[Items from a dataset]
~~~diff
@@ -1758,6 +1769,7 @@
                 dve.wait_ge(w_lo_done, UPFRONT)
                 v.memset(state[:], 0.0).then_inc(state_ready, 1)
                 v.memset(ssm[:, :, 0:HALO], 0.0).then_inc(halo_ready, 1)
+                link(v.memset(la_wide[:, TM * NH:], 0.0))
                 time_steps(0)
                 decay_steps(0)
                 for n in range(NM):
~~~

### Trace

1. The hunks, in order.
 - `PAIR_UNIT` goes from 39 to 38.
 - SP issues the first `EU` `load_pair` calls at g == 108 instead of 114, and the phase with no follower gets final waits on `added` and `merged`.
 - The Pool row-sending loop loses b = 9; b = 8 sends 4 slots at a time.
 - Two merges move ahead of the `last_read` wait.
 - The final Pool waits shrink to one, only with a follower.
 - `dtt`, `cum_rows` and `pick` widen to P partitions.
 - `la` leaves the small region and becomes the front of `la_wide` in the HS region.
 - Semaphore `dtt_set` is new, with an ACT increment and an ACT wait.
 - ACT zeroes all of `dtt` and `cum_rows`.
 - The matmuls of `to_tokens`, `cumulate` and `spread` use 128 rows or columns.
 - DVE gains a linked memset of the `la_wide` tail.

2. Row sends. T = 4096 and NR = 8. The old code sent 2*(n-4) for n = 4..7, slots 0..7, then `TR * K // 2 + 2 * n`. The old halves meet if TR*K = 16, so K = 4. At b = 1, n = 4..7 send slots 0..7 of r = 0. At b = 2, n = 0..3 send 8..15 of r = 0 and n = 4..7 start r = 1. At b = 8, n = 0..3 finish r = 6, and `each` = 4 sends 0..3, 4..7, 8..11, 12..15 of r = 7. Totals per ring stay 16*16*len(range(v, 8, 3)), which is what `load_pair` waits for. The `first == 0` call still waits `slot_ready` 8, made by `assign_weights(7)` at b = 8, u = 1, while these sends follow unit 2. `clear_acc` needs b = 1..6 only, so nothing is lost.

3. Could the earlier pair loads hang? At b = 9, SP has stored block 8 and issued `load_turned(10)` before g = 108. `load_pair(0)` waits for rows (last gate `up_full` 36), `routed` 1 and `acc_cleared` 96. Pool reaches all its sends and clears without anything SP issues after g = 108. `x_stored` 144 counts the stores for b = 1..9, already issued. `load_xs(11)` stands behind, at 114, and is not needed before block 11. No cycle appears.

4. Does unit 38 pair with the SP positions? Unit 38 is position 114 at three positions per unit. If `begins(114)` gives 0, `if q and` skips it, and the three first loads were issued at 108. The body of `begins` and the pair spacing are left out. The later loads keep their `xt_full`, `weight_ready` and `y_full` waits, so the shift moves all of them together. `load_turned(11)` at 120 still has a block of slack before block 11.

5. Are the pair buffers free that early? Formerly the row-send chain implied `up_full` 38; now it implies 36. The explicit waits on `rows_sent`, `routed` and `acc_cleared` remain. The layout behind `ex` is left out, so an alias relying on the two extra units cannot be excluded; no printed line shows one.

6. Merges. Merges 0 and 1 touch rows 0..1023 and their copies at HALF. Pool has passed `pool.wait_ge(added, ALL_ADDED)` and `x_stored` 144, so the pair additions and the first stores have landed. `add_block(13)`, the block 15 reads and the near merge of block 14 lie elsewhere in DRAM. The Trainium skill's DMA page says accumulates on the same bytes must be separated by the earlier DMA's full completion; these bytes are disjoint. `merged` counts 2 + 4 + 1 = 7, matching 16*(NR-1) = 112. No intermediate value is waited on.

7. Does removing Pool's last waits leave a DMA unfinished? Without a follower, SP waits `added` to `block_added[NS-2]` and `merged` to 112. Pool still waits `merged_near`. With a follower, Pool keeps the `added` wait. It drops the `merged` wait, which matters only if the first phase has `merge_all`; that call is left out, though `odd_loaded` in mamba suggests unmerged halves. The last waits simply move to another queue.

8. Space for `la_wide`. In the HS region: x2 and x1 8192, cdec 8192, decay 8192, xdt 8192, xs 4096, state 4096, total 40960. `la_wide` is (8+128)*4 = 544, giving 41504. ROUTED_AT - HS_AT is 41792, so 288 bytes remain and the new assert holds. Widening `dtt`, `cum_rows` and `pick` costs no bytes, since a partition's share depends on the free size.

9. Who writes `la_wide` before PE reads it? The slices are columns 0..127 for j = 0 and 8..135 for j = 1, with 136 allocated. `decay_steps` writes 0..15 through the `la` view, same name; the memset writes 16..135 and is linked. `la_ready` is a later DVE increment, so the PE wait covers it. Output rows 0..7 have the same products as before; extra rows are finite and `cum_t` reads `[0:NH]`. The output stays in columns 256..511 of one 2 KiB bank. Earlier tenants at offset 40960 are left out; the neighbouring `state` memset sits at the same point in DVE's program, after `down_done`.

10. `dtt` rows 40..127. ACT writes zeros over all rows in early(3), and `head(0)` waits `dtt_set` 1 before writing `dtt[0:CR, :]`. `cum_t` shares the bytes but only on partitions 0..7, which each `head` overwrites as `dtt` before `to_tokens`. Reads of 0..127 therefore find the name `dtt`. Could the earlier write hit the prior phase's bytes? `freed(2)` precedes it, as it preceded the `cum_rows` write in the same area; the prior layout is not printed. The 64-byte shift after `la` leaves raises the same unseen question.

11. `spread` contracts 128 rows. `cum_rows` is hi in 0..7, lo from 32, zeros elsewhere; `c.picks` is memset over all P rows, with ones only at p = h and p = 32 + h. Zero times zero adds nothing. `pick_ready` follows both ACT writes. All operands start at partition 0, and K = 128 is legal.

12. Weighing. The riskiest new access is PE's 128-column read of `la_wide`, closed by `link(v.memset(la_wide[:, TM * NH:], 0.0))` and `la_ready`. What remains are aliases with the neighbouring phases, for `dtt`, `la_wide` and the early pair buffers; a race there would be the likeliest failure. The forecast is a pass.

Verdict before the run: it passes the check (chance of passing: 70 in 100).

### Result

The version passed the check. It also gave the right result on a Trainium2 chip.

### Activity
What lines above contain the word "final"? Please copy each one.

### Answer section
 - SP issues the first `EU` `load_pair` calls at g == 108 instead of 114, and the phase with no follower gets final waits on `added` and `merged`.
 - The final Pool waits shrink to one, only with a follower.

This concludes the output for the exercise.